Brief
Return the entries below precisely, omitting nothing.

*** Opening of Material for this task ***

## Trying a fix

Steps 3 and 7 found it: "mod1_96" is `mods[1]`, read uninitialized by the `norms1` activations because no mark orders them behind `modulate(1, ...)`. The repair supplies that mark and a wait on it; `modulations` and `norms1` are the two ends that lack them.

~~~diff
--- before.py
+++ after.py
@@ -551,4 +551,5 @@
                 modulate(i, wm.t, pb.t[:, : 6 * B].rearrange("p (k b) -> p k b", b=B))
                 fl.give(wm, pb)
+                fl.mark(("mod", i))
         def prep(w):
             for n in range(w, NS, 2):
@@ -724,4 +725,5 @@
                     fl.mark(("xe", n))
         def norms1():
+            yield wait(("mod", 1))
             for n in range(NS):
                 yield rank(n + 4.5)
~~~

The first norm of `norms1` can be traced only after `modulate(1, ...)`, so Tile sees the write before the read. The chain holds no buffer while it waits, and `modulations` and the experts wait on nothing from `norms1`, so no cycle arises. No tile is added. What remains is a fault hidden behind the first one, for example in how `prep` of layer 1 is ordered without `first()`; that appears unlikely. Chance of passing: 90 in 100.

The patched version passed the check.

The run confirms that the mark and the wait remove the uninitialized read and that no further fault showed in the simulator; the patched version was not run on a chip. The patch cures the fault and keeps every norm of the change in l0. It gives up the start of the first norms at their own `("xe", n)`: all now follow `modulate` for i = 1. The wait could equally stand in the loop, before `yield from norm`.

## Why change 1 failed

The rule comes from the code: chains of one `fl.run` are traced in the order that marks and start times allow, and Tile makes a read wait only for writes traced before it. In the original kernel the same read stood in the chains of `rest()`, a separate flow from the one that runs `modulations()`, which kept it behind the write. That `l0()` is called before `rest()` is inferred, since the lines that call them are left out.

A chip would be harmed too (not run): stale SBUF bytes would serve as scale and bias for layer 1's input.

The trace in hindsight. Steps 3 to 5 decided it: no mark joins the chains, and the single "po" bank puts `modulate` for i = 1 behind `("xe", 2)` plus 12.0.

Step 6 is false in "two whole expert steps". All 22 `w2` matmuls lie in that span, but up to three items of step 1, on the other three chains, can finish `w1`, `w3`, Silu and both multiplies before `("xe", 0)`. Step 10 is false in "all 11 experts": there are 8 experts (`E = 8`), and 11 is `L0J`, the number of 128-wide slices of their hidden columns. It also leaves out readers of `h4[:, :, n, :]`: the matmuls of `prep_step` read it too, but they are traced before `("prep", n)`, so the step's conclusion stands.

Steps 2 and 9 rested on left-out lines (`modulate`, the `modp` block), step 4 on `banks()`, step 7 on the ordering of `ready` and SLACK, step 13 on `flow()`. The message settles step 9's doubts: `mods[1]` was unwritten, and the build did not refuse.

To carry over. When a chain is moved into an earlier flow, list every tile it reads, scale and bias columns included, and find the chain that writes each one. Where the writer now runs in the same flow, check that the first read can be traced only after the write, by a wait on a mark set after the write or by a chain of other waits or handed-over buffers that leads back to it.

*** Close of Material for this task ***

Finished exercise
## Trying a fix

Steps 3 and 7 found it: "mod1_96" is `mods[1]`, read uninitialized by the `norms1` activations because no mark orders them behind `modulate(1, ...)`. The repair supplies that mark and a wait on it; `modulations` and `norms1` are the two ends that lack them.

~~~diff
--- before.py
+++ after.py
@@ -551,4 +551,5 @@
                 modulate(i, wm.t, pb.t[:, : 6 * B].rearrange("p (k b) -> p k b", b=B))
                 fl.give(wm, pb)
+                fl.mark(("mod", i))
         def prep(w):
             for n in range(w, NS, 2):
@@ -724,4 +725,5 @@
                     fl.mark(("xe", n))
         def norms1():
+            yield wait(("mod", 1))
             for n in range(NS):
                 yield rank(n + 4.5)
~~~

The first norm of `norms1` can be traced only after `modulate(1, ...)`, so Tile sees the write before the read. The chain holds no buffer while it waits, and `modulations` and the experts wait on nothing from `norms1`, so no cycle arises. No tile is added. What remains is a fault hidden behind the first one, for example in how `prep` of layer 1 is ordered without `first()`; that appears unlikely. Chance of passing: 90 in 100.

The patched version passed the check.

The run confirms that the mark and the wait remove the uninitialized read and that no further fault showed in the simulator; the patched version was not run on a chip. The patch cures the fault and keeps every norm of the change in l0. It gives up the start of the first norms at their own `("xe", n)`: all now follow `modulate` for i = 1. The wait could equally stand in the loop, before `yield from norm`.

## Why change 1 failed

The rule comes from the code: chains of one `fl.run` are traced in the order that marks and start times allow, and Tile makes a read wait only for writes traced before it. In the original kernel the same read stood in the chains of `rest()`, a separate flow from the one that runs `modulations()`, which kept it behind the write. That `l0()` is called before `rest()` is inferred, since the lines that call them are left out.

A chip would be harmed too (not run): stale SBUF bytes would serve as scale and bias for layer 1's input.

The trace in hindsight. Steps 3 to 5 decided it: no mark joins the chains, and the single "po" bank puts `modulate` for i = 1 behind `("xe", 2)` plus 12.0.

Step 6 is false in "two whole expert steps". All 22 `w2` matmuls lie in that span, but up to three items of step 1, on the other three chains, can finish `w1`, `w3`, Silu and both multiplies before `("xe", 0)`. Step 10 is false in "all 11 experts": there are 8 experts (`E = 8`), and 11 is `L0J`, the number of 128-wide slices of their hidden columns. It also leaves out readers of `h4[:, :, n, :]`: the matmuls of `prep_step` read it too, but they are traced before `("prep", n)`, so the step's conclusion stands.

Steps 2 and 9 rested on left-out lines (`modulate`, the `modp` block), step 4 on `banks()`, step 7 on the ordering of `ready` and SLACK, step 13 on `flow()`. The message settles step 9's doubts: `mods[1]` was unwritten, and the build did not refuse.

To carry over. When a chain is moved into an earlier flow, list every tile it reads, scale and bias columns included, and find the chain that writes each one. Where the writer now runs in the same flow, check that the first read can be traced only after the write, by a wait on a mark set after the write or by a chain of other waits or handed-over buffers that leads back to it.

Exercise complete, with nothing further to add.